As I stayed up all night reading the Bible, I waited for Jess to complain about the light, but she never did. When I took my sweet time taking a shower and no one came rushing me out, that's when her presence was missed most. All of the sudden, the things I hated most about her were the ones I missed the most.

I all but pray Devin's rubber band doesn't backfire, not when we've come so far, not when we're finally moving forward, seeing the sun glowing in the horizon, saying goodbye to darkness.

I hope everything we said in Dr. Reign's office wasn't hypothetical talk. I hope we can have a conversation about what's happening now and what can happen in the future. So, I'm going to stop freaking out because I know how much it stresses him out.

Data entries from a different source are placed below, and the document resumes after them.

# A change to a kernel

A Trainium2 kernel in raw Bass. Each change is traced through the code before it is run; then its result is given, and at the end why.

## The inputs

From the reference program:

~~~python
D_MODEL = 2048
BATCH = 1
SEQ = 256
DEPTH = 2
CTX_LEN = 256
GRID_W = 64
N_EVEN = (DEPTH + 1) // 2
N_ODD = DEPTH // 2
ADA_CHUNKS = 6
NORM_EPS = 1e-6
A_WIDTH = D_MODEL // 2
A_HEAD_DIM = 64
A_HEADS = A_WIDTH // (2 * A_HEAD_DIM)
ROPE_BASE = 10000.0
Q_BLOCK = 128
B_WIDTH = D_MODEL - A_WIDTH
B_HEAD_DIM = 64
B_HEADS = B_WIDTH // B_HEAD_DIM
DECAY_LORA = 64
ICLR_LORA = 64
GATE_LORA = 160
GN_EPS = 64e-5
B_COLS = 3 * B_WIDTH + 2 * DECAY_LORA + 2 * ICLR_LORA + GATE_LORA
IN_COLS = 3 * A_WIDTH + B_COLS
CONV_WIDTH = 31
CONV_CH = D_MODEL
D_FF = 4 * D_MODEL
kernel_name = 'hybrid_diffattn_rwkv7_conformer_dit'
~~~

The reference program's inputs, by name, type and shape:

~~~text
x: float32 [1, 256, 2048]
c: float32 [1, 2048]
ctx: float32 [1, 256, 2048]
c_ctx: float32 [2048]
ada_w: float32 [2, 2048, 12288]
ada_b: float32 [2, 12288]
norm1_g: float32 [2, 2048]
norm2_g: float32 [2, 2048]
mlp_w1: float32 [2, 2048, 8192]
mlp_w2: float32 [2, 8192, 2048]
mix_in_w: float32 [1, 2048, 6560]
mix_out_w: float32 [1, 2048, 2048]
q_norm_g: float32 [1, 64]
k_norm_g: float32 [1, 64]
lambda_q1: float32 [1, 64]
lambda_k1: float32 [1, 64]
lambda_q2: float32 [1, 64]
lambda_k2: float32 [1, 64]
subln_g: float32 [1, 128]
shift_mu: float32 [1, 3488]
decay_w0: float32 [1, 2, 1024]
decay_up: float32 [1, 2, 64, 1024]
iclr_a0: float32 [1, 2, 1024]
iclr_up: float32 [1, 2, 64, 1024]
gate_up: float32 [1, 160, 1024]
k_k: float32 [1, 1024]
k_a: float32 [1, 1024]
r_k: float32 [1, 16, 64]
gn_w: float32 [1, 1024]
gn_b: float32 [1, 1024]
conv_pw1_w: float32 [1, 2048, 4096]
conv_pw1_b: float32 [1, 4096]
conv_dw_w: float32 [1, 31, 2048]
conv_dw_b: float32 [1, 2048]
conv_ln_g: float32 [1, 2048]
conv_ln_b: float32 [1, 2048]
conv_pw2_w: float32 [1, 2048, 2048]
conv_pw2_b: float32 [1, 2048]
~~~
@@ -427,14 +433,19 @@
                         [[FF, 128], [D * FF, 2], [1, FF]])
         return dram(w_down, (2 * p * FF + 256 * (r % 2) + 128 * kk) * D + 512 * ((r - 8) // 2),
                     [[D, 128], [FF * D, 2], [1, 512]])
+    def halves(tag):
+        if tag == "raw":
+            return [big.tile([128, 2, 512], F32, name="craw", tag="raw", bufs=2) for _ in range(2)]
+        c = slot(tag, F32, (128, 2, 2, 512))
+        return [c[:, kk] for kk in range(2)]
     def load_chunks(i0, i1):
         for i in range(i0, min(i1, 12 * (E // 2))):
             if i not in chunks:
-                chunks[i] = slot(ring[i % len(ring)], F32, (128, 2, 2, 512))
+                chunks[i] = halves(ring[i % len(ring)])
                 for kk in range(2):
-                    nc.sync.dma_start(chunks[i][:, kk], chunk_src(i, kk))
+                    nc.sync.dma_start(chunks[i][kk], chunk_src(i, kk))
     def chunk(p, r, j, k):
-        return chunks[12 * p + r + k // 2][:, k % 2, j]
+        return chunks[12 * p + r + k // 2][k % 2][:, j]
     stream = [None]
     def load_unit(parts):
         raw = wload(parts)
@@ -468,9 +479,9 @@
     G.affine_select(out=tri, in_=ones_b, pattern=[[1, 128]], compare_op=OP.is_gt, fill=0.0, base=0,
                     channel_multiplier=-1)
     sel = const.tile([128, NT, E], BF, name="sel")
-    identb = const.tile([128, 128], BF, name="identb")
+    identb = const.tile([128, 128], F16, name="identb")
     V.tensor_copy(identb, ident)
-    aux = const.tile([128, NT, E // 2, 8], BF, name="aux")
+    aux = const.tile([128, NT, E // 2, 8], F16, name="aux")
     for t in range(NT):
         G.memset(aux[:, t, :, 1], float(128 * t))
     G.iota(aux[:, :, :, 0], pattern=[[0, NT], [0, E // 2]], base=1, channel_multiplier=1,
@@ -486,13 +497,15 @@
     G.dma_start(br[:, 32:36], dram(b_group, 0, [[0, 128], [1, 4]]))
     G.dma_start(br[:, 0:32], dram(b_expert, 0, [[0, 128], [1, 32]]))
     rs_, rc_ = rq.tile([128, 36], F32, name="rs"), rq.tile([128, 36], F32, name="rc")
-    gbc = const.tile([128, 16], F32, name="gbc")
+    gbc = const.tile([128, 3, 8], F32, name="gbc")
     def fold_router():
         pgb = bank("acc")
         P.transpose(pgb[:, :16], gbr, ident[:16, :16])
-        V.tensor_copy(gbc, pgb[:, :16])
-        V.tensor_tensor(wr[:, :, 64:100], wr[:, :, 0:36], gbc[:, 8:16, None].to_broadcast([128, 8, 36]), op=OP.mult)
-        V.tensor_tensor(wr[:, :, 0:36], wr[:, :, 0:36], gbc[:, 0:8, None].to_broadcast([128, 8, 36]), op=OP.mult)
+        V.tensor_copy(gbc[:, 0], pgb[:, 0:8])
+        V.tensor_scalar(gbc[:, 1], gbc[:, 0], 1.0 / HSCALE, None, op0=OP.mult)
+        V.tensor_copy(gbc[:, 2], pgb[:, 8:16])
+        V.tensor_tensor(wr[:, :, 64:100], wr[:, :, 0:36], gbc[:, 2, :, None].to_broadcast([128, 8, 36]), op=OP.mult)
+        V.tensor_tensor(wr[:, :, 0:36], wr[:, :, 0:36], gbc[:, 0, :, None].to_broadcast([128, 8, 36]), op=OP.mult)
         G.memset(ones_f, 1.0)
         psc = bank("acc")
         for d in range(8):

"Yes. I just want to see if my sisters got the same email and if they're going, too. You should go now before it turns dark soon." He still avoids my eyes.

Come on, Devin. Let me see you.

"Please, don't shut me out," I whisper.

In and out he breathes, attempting to cool his emotions. "I'm not. I just need to mourn the life of the only person who stood up for me when no one else did."

Getting in front of him, I wrap my arms around him and bring his torso close to mine, trying my hardest to squeeze all the pain out of him.

"I love you. You know that, right?" He nods and I decide to give him some space. "Call me if you need anything, okay?"

"I will," he says, kissing my forehead. I close my eyes and breathe in his scent, imprinting it further into my memory.

When I hear him on the phone with Camila, I reach for my keys and head downstairs.